## RECORDED INFORMATION:
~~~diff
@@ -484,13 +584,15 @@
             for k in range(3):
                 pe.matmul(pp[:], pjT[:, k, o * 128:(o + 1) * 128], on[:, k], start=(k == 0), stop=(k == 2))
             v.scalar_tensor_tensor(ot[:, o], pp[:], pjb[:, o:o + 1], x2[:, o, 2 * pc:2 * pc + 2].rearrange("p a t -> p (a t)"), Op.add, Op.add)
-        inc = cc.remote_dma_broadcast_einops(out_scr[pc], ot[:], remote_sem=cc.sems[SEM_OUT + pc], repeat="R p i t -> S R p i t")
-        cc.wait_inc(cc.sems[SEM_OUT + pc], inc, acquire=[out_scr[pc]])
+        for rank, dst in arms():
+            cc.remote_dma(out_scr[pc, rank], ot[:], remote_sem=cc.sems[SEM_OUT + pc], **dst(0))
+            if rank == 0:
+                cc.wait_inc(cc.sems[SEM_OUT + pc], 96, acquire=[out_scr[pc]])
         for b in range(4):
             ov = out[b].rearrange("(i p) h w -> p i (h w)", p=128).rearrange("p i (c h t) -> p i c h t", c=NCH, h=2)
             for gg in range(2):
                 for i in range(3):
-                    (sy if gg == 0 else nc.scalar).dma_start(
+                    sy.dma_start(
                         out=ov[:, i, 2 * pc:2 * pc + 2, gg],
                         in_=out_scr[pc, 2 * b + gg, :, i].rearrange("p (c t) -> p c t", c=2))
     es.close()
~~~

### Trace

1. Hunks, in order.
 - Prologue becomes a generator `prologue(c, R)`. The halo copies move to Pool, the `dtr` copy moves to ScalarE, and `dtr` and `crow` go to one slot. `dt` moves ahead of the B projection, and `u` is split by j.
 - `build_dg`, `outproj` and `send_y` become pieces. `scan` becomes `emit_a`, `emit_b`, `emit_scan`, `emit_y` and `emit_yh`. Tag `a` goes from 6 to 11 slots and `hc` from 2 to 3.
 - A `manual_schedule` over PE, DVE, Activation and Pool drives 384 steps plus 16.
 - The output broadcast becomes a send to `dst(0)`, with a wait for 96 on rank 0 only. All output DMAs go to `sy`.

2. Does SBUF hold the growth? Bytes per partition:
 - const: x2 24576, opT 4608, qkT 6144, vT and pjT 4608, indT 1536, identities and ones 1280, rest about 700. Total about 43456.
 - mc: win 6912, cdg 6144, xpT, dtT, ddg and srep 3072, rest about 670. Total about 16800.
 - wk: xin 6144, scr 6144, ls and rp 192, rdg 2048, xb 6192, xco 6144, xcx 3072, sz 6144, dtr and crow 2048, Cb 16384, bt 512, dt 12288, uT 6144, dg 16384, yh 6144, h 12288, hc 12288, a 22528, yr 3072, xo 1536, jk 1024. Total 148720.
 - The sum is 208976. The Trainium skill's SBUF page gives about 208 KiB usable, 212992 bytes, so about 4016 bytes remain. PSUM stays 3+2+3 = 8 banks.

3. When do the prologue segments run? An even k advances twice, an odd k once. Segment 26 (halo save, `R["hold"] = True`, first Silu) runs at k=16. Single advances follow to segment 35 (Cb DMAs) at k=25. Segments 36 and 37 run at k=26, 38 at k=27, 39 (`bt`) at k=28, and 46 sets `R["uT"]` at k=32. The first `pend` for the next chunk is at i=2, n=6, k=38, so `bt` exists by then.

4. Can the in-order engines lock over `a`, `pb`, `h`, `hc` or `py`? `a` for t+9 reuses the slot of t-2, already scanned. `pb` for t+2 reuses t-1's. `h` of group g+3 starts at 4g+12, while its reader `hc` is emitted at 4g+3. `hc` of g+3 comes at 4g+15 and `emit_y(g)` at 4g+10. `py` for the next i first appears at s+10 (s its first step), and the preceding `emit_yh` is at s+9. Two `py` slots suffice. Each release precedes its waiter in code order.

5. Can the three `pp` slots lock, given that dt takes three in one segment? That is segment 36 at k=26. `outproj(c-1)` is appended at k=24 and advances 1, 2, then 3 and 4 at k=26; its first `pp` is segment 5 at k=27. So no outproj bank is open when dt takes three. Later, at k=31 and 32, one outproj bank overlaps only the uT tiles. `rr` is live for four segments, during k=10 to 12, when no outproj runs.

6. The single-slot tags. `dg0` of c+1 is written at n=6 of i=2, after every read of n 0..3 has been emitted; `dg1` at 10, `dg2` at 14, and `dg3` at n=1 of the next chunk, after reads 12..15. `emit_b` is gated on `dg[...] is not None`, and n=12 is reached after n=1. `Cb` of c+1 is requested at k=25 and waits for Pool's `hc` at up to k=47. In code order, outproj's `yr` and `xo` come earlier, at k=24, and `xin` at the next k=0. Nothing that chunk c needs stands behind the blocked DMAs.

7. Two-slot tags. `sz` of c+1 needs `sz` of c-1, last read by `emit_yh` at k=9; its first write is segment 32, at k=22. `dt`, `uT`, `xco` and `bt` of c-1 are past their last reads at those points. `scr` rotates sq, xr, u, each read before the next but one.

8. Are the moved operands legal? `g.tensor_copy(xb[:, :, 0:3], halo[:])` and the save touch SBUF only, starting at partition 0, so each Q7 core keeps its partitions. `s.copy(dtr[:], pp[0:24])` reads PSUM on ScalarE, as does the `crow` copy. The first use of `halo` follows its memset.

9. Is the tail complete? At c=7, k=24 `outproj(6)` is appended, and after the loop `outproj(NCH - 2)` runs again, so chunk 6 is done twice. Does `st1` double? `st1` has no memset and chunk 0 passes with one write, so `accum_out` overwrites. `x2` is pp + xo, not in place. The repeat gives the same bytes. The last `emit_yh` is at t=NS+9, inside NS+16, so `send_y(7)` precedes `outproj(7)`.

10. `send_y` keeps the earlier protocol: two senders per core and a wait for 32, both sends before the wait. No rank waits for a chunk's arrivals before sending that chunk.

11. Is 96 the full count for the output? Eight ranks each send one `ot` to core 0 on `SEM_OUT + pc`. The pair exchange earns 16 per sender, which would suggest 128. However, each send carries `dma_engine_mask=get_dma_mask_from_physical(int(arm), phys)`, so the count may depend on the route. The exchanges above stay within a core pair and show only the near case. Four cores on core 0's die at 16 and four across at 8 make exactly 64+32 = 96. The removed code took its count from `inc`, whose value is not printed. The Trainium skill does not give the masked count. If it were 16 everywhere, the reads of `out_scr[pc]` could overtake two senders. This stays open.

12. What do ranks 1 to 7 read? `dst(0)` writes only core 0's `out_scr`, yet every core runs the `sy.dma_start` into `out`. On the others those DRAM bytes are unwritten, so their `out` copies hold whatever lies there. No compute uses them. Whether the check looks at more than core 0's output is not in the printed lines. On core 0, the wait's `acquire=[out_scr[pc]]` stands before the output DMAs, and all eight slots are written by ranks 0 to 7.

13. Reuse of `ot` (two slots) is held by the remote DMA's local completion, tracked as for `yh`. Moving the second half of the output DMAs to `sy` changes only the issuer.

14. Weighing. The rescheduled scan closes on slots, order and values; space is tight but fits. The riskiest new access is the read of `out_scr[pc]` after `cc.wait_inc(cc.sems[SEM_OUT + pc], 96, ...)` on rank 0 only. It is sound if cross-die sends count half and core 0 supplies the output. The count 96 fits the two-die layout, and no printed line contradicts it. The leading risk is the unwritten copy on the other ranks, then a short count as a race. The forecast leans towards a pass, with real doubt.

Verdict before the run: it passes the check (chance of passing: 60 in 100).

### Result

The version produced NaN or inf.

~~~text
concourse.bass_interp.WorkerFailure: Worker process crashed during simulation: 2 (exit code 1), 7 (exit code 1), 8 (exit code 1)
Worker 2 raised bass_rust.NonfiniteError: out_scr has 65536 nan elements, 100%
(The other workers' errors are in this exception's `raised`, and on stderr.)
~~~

## TRY IT:
Using the data above, restate every record word for word.

## EXPECTED OUTPUT:
~~~diff
@@ -484,13 +584,15 @@
             for k in range(3):
                 pe.matmul(pp[:], pjT[:, k, o * 128:(o + 1) * 128], on[:, k], start=(k == 0), stop=(k == 2))
             v.scalar_tensor_tensor(ot[:, o], pp[:], pjb[:, o:o + 1], x2[:, o, 2 * pc:2 * pc + 2].rearrange("p a t -> p (a t)"), Op.add, Op.add)
-        inc = cc.remote_dma_broadcast_einops(out_scr[pc], ot[:], remote_sem=cc.sems[SEM_OUT + pc], repeat="R p i t -> S R p i t")
-        cc.wait_inc(cc.sems[SEM_OUT + pc], inc, acquire=[out_scr[pc]])
+        for rank, dst in arms():
+            cc.remote_dma(out_scr[pc, rank], ot[:], remote_sem=cc.sems[SEM_OUT + pc], **dst(0))
+            if rank == 0:
+                cc.wait_inc(cc.sems[SEM_OUT + pc], 96, acquire=[out_scr[pc]])
         for b in range(4):
             ov = out[b].rearrange("(i p) h w -> p i (h w)", p=128).rearrange("p i (c h t) -> p i c h t", c=NCH, h=2)
             for gg in range(2):
                 for i in range(3):
-                    (sy if gg == 0 else nc.scalar).dma_start(
+                    sy.dma_start(
                         out=ov[:, i, 2 * pc:2 * pc + 2, gg],
                         in_=out_scr[pc, 2 * b + gg, :, i].rearrange("p (c t) -> p c t", c=2))
     es.close()
~~~

### Trace

1. Hunks, in order.
 - Prologue becomes a generator `prologue(c, R)`. The halo copies move to Pool, the `dtr` copy moves to ScalarE, and `dtr` and `crow` go to one slot. `dt` moves ahead of the B projection, and `u` is split by j.
 - `build_dg`, `outproj` and `send_y` become pieces. `scan` becomes `emit_a`, `emit_b`, `emit_scan`, `emit_y` and `emit_yh`. Tag `a` goes from 6 to 11 slots and `hc` from 2 to 3.
 - A `manual_schedule` over PE, DVE, Activation and Pool drives 384 steps plus 16.
 - The output broadcast becomes a send to `dst(0)`, with a wait for 96 on rank 0 only. All output DMAs go to `sy`.

2. Does SBUF hold the growth? Bytes per partition:
 - const: x2 24576, opT 4608, qkT 6144, vT and pjT 4608, indT 1536, identities and ones 1280, rest about 700. Total about 43456.
 - mc: win 6912, cdg 6144, xpT, dtT, ddg and srep 3072, rest about 670. Total about 16800.
 - wk: xin 6144, scr 6144, ls and rp 192, rdg 2048, xb 6192, xco 6144, xcx 3072, sz 6144, dtr and crow 2048, Cb 16384, bt 512, dt 12288, uT 6144, dg 16384, yh 6144, h 12288, hc 12288, a 22528, yr 3072, xo 1536, jk 1024. Total 148720.
 - The sum is 208976. The Trainium skill's SBUF page gives about 208 KiB usable, 212992 bytes, so about 4016 bytes remain. PSUM stays 3+2+3 = 8 banks.

3. When do the prologue segments run? An even k advances twice, an odd k once. Segment 26 (halo save, `R["hold"] = True`, first Silu) runs at k=16. Single advances follow to segment 35 (Cb DMAs) at k=25. Segments 36 and 37 run at k=26, 38 at k=27, 39 (`bt`) at k=28, and 46 sets `R["uT"]` at k=32. The first `pend` for the next chunk is at i=2, n=6, k=38, so `bt` exists by then.

4. Can the in-order engines lock over `a`, `pb`, `h`, `hc` or `py`? `a` for t+9 reuses the slot of t-2, already scanned. `pb` for t+2 reuses t-1's. `h` of group g+3 starts at 4g+12, while its reader `hc` is emitted at 4g+3. `hc` of g+3 comes at 4g+15 and `emit_y(g)` at 4g+10. `py` for the next i first appears at s+10 (s its first step), and the preceding `emit_yh` is at s+9. Two `py` slots suffice. Each release precedes its waiter in code order.

5. Can the three `pp` slots lock, given that dt takes three in one segment? That is segment 36 at k=26. `outproj(c-1)` is appended at k=24 and advances 1, 2, then 3 and 4 at k=26; its first `pp` is segment 5 at k=27. So no outproj bank is open when dt takes three. Later, at k=31 and 32, one outproj bank overlaps only the uT tiles. `rr` is live for four segments, during k=10 to 12, when no outproj runs.

6. The single-slot tags. `dg0` of c+1 is written at n=6 of i=2, after every read of n 0..3 has been emitted; `dg1` at 10, `dg2` at 14, and `dg3` at n=1 of the next chunk, after reads 12..15. `emit_b` is gated on `dg[...] is not None`, and n=12 is reached after n=1. `Cb` of c+1 is requested at k=25 and waits for Pool's `hc` at up to k=47. In code order, outproj's `yr` and `xo` come earlier, at k=24, and `xin` at the next k=0. Nothing that chunk c needs stands behind the blocked DMAs.

7. Two-slot tags. `sz` of c+1 needs `sz` of c-1, last read by `emit_yh` at k=9; its first write is segment 32, at k=22. `dt`, `uT`, `xco` and `bt` of c-1 are past their last reads at those points. `scr` rotates sq, xr, u, each read before the next but one.

8. Are the moved operands legal? `g.tensor_copy(xb[:, :, 0:3], halo[:])` and the save touch SBUF only, starting at partition 0, so each Q7 core keeps its partitions. `s.copy(dtr[:], pp[0:24])` reads PSUM on ScalarE, as does the `crow` copy. The first use of `halo` follows its memset.

9. Is the tail complete? At c=7, k=24 `outproj(6)` is appended, and after the loop `outproj(NCH - 2)` runs again, so chunk 6 is done twice. Does `st1` double? `st1` has no memset and chunk 0 passes with one write, so `accum_out` overwrites. `x2` is pp + xo, not in place. The repeat gives the same bytes. The last `emit_yh` is at t=NS+9, inside NS+16, so `send_y(7)` precedes `outproj(7)`.

10. `send_y` keeps the earlier protocol: two senders per core and a wait for 32, both sends before the wait. No rank waits for a chunk's arrivals before sending that chunk.

11. Is 96 the full count for the output? Eight ranks each send one `ot` to core 0 on `SEM_OUT + pc`. The pair exchange earns 16 per sender, which would suggest 128. However, each send carries `dma_engine_mask=get_dma_mask_from_physical(int(arm), phys)`, so the count may depend on the route. The exchanges above stay within a core pair and show only the near case. Four cores on core 0's die at 16 and four across at 8 make exactly 64+32 = 96. The removed code took its count from `inc`, whose value is not printed. The Trainium skill does not give the masked count. If it were 16 everywhere, the reads of `out_scr[pc]` could overtake two senders. This stays open.

12. What do ranks 1 to 7 read? `dst(0)` writes only core 0's `out_scr`, yet every core runs the `sy.dma_start` into `out`. On the others those DRAM bytes are unwritten, so their `out` copies hold whatever lies there. No compute uses them. Whether the check looks at more than core 0's output is not in the printed lines. On core 0, the wait's `acquire=[out_scr[pc]]` stands before the output DMAs, and all eight slots are written by ranks 0 to 7.

13. Reuse of `ot` (two slots) is held by the remote DMA's local completion, tracked as for `yh`. Moving the second half of the output DMAs to `sy` changes only the issuer.

14. Weighing. The rescheduled scan closes on slots, order and values; space is tight but fits. The riskiest new access is the read of `out_scr[pc]` after `cc.wait_inc(cc.sems[SEM_OUT + pc], 96, ...)` on rank 0 only. It is sound if cross-die sends count half and core 0 supplies the output. The count 96 fits the two-die layout, and no printed line contradicts it. The leading risk is the unwritten copy on the other ranks, then a short count as a race. The forecast leans towards a pass, with real doubt.

Verdict before the run: it passes the check (chance of passing: 60 in 100).

### Result

The version produced NaN or inf.

~~~text
concourse.bass_interp.WorkerFailure: Worker process crashed during simulation: 2 (exit code 1), 7 (exit code 1), 8 (exit code 1)
Worker 2 raised bass_rust.NonfiniteError: out_scr has 65536 nan elements, 100%
(The other workers' errors are in this exception's `raised`, and on stderr.)
~~~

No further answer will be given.